RT THEN RAISED his head and stood up courteously, but he did not look at her. "Whatever the queen demands I will do," said he.
"Am I not your mother also?" she replied mockingly, as she took the seat which the chief magician leaped from.
The game was set then, and her play was so skilful that Art was hard put to counter her moves. But at a point of the game Becuma grew thoughtful, and, as by a lapse of memory, she made a move which gave the victory to her opponent. But she had intended that. She sat then, biting on her lip with her white small teeth and staring angrily at Art.
"What do you demand from me?" she asked.
"I bind you to eat no food in Ireland until you find the wand of Curoi, son of Dare'."
Becuma then put a cloak about her and she went from Tara northward and eastward until she came to the dewy, sparkling Brugh of Angus mac an Og in Ulster, but she was not admitted there. She went thence to the Shi' ruled over by Eogabal, and although this lord would not admit her, his daughter Aine', who was her foster-sister, let her into Faery.
She made inquiries and was informed where the dun of Curoi mac Dare' was, and when she had received this intelligence she set out for Sliev Mis. By what arts she coaxed Curoi to give up his wand it matters not, enough that she was able to return in triumph to Tara. When she handed the wand to Art, she said:
"I claim my game of revenge."
"It is due to you," said Art, and they sat on the lawn before the palace and played.
A hard game that was, and at times each of the combatants sat for an hour staring on the board before the next move was made, and at times they looked from the board and for hours stared on the sky seeking as though in heaven for advice. But Becuma's foster-sister, Aine', came from the Shi', and, unseen by any, she interfered with Art's play, so that, suddenly, when he looked again on the board, his face went pale, for he saw that the game was lost.

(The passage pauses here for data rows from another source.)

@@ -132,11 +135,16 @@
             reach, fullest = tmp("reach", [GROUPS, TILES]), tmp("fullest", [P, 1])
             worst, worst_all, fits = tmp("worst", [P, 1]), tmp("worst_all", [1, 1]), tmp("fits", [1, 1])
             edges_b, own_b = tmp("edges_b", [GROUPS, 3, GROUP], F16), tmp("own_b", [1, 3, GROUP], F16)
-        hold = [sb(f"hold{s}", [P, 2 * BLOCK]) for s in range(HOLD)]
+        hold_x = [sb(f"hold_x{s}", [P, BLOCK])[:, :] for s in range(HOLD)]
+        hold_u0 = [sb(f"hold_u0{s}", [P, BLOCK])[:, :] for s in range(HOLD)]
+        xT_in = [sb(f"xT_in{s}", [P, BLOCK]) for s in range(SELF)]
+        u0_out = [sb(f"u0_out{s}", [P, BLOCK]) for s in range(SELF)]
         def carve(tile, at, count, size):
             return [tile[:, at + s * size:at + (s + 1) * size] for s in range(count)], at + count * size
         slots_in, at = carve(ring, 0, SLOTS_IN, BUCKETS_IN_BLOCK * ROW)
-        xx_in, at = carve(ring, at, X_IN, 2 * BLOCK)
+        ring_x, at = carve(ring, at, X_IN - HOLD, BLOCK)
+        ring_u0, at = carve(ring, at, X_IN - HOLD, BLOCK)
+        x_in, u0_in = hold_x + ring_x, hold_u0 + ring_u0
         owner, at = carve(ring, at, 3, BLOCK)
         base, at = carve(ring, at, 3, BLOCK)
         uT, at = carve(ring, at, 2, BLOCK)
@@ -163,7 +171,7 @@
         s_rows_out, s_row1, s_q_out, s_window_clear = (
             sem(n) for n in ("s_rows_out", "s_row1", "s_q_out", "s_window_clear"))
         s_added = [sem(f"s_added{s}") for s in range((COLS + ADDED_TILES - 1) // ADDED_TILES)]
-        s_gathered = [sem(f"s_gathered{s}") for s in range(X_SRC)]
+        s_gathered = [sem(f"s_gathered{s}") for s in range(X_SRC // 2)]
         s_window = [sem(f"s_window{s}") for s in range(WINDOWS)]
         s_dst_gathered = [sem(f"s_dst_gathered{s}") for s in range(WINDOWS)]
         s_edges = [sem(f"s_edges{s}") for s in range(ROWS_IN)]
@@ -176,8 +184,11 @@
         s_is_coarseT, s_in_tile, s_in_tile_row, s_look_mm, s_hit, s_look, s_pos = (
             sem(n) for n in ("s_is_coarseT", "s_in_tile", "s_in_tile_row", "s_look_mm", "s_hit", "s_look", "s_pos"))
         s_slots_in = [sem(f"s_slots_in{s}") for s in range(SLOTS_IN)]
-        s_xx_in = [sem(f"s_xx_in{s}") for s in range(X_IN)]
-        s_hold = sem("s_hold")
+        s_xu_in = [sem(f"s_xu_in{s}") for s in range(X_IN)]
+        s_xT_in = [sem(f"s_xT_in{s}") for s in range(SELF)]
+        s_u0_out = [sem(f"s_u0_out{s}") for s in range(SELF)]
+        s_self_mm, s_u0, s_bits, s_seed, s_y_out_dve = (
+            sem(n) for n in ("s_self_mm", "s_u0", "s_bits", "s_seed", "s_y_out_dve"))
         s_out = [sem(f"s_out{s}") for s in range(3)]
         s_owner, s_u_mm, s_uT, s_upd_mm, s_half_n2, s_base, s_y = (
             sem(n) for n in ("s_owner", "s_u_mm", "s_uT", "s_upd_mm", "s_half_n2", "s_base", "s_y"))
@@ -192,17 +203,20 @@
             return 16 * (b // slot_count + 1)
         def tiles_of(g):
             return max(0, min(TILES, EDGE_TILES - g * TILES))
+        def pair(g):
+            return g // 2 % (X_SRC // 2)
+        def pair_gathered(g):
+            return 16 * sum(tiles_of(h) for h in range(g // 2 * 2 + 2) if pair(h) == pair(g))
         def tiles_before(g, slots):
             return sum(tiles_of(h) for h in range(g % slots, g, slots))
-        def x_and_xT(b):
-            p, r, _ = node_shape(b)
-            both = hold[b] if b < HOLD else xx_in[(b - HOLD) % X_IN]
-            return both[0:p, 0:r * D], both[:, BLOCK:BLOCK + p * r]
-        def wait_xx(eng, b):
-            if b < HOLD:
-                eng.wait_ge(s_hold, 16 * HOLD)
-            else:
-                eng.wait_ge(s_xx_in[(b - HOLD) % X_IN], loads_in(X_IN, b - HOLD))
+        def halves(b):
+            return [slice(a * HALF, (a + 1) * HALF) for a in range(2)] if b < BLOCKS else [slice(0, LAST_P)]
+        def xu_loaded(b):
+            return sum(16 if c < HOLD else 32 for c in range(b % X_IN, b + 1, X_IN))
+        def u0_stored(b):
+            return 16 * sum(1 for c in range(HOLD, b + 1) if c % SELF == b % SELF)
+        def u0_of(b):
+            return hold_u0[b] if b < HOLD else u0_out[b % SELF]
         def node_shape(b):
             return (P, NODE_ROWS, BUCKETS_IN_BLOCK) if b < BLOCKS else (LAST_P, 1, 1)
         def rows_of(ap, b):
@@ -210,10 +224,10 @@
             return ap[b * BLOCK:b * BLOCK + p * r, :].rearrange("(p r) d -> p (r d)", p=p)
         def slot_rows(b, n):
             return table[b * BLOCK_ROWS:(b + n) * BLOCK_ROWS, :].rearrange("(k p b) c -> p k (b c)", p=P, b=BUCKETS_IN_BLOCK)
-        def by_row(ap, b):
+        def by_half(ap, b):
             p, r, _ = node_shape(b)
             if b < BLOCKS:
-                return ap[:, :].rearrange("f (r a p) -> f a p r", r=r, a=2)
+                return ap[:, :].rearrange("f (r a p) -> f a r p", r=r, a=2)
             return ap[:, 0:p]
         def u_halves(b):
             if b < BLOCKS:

"I didn't move that piece," said he sternly.
"Nor did I," Becuma replied, and she called on the onlookers to confirm that statement.
She was smiling to herself secretly, for she had seen what the mortal eyes around could not see.
"I think the game is mine," she insisted softly.
"I think that your friends in Faery have cheated," he replied, "but the game is yours if you are content to win it that way."
"I bind you," said Becuma, "to eat no food in Ireland until you have found Delvcaem, the daughter of Morgan."
"Where do I look for her?" said Art in despair.
"She is in one of the islands of the sea," Becuma replied, "that is all I will tell you," and she looked at him maliciously, joyously, contentedly, for she thought he would never return from that journey, and that Morgan would see to it.
Art, as his father had done before him, set out for the Many-Coloured Land, but it was from Inver Colpa he embarked and not from Ben Edair.
At a certain time he passed from the rough green ridges of the sea to enchanted waters, and he roamed from island to island asking all people how he might come to Delvcaem, the daughter of Morgan. But he got no news from any one, until he reached an island that was fragrant with wild apples, gay with flowers, and joyous with the song of birds and the deep mellow drumming of the bees. In this island he was met by a lady, Crede', the Truly Beautiful, and when they had exchanged kisses, he told her who he was and on what errand he was bent.
"We have been expecting you," said Crede', "but alas, poor soul, it is a hard, and a long, bad way that you must go; for there is sea and land, danger and difficulty between you and the daughter of Morgan."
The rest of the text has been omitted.